**INFORMATION SHOWN**:
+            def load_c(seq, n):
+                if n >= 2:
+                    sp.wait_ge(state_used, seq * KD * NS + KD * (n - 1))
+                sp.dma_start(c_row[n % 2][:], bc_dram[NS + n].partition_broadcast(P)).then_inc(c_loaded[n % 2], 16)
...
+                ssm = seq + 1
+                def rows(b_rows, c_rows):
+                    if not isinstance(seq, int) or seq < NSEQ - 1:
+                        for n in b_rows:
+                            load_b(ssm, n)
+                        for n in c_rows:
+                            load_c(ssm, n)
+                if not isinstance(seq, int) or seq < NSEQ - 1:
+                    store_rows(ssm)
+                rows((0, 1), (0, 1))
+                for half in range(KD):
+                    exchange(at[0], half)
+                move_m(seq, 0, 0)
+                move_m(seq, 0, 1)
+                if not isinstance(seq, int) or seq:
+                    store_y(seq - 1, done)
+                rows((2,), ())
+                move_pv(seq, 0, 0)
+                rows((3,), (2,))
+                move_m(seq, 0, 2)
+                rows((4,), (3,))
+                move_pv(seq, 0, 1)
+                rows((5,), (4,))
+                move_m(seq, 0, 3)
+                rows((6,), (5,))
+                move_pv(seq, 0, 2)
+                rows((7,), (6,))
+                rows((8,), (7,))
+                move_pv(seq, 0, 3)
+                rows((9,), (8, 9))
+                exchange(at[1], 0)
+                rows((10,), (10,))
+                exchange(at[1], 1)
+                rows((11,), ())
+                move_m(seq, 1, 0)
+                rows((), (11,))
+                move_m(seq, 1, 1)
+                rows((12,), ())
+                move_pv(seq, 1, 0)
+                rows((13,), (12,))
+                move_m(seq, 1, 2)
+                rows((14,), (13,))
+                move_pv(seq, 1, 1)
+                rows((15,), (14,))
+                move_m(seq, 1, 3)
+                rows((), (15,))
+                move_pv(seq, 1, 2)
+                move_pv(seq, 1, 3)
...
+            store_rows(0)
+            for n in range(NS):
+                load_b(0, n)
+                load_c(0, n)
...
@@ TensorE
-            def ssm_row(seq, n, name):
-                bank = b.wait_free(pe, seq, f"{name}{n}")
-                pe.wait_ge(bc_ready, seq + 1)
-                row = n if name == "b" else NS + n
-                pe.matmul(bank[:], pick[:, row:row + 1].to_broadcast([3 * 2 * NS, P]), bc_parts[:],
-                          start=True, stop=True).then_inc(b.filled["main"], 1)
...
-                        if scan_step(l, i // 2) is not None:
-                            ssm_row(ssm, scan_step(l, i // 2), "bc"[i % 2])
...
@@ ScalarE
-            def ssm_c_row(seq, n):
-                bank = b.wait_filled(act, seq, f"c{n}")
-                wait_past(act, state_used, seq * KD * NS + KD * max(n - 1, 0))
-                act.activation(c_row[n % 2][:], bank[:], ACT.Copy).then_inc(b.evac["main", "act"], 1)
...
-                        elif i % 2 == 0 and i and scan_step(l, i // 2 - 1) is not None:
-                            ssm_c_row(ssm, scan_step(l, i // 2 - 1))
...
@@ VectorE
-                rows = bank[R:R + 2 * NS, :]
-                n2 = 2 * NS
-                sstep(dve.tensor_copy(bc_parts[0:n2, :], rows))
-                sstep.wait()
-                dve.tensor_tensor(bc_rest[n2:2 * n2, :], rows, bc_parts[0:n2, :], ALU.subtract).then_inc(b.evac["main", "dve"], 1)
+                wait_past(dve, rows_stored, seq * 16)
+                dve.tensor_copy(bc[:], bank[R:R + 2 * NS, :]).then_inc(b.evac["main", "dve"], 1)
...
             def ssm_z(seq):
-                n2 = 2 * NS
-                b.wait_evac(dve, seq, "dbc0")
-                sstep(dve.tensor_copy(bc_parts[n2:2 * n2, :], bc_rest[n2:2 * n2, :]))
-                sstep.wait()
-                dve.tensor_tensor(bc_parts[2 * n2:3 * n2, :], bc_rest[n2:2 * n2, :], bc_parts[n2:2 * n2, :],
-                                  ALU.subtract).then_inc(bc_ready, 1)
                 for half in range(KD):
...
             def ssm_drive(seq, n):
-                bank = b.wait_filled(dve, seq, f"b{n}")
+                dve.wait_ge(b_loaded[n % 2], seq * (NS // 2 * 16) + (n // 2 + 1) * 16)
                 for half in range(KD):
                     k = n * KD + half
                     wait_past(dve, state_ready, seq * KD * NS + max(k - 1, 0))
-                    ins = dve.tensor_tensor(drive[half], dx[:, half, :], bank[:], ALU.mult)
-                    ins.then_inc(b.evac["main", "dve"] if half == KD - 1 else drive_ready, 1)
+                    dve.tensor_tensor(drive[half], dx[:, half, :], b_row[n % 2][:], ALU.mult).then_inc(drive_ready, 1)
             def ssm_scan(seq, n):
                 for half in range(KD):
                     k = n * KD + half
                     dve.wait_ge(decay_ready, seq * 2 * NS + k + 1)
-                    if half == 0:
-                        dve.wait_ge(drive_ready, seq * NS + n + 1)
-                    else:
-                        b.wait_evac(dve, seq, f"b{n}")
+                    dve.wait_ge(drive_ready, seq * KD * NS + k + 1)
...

**TASK**:
What is needed is every line of the records that contains the word "sstep".

**SOLUTION TO THIS PROBLEM**:
-                sstep(dve.tensor_copy(bc_parts[0:n2, :], rows))
-                sstep.wait()
-                sstep(dve.tensor_copy(bc_parts[n2:2 * n2, :], bc_rest[n2:2 * n2, :]))
-                sstep.wait()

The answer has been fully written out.